To maintain housekeeping settings in database table ocm_hkconfig, do the following:

  • Go to transaction SM30 (Extended Table Maintenance) and enter OCM_HKCONFIG in the Table/View field. Then choose the Maintain button.
  • In the Store Table Name field, enter the Health Monitoring database table from which data is to be deleted (for example, ocm_mon_raw). In the field Partition Field Name, specify a date field of the database table. The lifespan is calculated based on the value in this field. In the Lifespan field, enter a lifespan in days. Then choose Save.

Application Logging

Different components of the Health Monitoring application write messages to the application log. To display the log entries, go to transaction slg1 (Application Log).
Select in field ‘Object' the value ‘FRUN_OCM'. Under Time Restriction, define a time frame using the fields 'From (Date/Time)' and ‘To (Date/Time)'. Then go to the ‘Subobject' field and select one of the following values and then choose ‘Execute':

  • CONFIGURATION
    When a metric configuration is deleted messages with this subobject are written to the application log.
  • CONF_CLOUDSRV
    When Cloud Services are changed the application log will contain messages about a Cloud Service being created, deleted, activated and deactivated.
  • CONF_COLLGROUP
    When changes are performed on a Collection group or a Namespace the application log will contain messages about the change like
    • A Namespace or a Collection group is created or deleted
    • A Namespace or a Collection group is activated or deactivated
    • Agents are assigned or unassigned to/from a Namespace or a Collection Group.
  • CONF_CONTENTUPDATE
    When you import SAP content into Health Monitoring messages with this subobject are written to the application log. For example, for RCD content updates “Import SAP content version <A>, FP <B>” or  “Import XALM content file  <A>“ for  XALM content updates.
  • CONF_HOUSEKEEPING
    When Housekeeping settings are changed the application log will contain log messages about the change.

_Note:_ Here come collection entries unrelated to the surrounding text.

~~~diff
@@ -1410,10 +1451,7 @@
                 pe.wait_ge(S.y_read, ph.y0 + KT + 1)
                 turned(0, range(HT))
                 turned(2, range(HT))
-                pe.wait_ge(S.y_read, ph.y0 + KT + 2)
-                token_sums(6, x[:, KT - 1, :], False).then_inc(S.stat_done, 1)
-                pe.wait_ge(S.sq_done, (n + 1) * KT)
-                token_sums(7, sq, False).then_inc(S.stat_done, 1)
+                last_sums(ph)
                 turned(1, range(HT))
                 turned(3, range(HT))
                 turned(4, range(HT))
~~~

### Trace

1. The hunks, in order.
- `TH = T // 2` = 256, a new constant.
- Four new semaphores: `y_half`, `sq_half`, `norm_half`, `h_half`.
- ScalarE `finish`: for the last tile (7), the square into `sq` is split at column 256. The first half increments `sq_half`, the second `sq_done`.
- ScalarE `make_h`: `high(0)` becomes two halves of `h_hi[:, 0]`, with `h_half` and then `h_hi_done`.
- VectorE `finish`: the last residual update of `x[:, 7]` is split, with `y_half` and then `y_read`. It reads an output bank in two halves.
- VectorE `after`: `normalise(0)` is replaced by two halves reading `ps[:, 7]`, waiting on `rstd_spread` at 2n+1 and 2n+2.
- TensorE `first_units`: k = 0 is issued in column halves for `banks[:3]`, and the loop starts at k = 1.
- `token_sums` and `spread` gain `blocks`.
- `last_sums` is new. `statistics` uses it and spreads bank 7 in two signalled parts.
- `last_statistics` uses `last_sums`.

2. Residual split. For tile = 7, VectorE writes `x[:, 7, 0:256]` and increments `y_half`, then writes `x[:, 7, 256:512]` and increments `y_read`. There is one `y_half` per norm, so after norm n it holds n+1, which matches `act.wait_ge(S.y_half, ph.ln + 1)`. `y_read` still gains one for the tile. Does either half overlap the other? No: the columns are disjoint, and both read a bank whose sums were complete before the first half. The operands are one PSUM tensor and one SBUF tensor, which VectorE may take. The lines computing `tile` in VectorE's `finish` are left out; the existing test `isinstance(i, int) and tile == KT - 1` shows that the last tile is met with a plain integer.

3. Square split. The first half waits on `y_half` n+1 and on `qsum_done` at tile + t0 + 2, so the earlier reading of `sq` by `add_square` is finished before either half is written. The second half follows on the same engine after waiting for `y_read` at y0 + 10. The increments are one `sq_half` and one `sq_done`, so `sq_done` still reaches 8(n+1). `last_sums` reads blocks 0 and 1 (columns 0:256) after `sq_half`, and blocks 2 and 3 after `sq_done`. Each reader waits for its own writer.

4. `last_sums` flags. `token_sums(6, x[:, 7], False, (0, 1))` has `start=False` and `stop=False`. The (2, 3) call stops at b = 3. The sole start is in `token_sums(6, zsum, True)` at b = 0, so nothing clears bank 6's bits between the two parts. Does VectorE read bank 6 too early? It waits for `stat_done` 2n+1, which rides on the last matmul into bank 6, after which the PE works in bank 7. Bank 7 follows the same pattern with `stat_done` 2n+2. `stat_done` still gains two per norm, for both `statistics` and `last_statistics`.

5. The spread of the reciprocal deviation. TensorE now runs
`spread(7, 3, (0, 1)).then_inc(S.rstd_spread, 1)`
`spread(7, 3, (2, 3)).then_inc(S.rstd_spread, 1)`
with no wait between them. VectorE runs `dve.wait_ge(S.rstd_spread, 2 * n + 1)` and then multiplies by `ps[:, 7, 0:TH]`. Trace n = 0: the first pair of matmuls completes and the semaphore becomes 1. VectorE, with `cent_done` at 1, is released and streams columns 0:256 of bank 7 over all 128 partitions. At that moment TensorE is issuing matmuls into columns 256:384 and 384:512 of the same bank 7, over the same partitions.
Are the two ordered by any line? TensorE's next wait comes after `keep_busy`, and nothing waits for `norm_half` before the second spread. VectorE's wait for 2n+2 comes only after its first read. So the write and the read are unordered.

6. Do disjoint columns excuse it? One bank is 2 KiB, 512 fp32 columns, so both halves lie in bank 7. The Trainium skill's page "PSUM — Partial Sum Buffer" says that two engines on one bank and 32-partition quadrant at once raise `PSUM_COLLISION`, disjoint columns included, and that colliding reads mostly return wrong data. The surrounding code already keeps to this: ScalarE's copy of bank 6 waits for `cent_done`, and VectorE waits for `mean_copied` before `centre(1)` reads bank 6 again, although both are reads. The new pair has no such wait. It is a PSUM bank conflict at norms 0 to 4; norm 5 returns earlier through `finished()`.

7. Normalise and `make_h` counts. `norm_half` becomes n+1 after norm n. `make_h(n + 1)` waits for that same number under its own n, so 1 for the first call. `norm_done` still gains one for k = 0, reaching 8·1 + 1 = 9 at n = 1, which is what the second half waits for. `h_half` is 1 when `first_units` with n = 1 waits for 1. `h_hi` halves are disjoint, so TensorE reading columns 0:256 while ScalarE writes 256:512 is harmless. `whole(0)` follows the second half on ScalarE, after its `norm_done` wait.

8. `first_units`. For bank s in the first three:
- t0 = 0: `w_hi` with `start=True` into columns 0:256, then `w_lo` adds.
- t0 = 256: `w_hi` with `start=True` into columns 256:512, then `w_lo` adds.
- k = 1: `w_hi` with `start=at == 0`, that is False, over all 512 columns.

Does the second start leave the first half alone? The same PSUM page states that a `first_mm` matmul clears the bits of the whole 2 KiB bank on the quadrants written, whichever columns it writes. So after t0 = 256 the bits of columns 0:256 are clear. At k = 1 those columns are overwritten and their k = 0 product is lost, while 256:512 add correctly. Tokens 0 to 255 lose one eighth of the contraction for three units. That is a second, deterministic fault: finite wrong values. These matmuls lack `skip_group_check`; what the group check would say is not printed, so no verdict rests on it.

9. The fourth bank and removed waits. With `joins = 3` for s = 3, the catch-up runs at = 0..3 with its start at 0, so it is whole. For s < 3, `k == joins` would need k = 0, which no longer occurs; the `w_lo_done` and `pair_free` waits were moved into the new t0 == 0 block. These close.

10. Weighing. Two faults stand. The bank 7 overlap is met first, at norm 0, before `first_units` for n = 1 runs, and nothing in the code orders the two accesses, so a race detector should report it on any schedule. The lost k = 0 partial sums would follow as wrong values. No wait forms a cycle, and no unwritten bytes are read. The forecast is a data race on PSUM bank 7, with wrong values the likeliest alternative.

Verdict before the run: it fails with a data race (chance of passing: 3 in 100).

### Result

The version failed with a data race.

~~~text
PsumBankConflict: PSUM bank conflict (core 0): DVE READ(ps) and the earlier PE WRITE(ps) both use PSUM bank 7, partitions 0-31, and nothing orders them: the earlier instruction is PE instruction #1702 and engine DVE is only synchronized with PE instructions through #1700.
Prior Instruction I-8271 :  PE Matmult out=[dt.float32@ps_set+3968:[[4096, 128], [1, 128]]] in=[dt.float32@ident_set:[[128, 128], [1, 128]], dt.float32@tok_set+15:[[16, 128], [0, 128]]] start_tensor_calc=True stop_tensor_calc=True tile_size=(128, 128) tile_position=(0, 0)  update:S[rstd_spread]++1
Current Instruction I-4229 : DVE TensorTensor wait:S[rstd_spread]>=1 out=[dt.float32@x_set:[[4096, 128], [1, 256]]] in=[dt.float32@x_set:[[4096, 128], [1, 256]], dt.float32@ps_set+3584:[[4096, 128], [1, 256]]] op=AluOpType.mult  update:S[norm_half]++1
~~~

For example, whether the lifetime of Aggregated data has been changed or the lifetime of the Raw data has been changed.
  • CONSISTENCY_CHECK
    The consistency check analyzes references of Health Monitoring configurations to objects outside of the Health Monitoring application. For example it checks if a metric configuration contains an additional context which does not exist in Landscape Management Database (LMDB) anymore. The consistency check is executed from the housekeeping job which runs daily. The consistency check writes messages with this subobject to the application log.
  • EVENT_CALC
    The event calculation job writes messages with this subobject to the application log.
  • LOADBALANCE
    The load balancing job writes messages with this subobject to the application log.
  • MON_DATA_INBOUND
    When monitoring data is received in Health Monitoring messages with this subobject are written to the application log. For example, when monitoring data is received from a Simple Diagnostics Agent.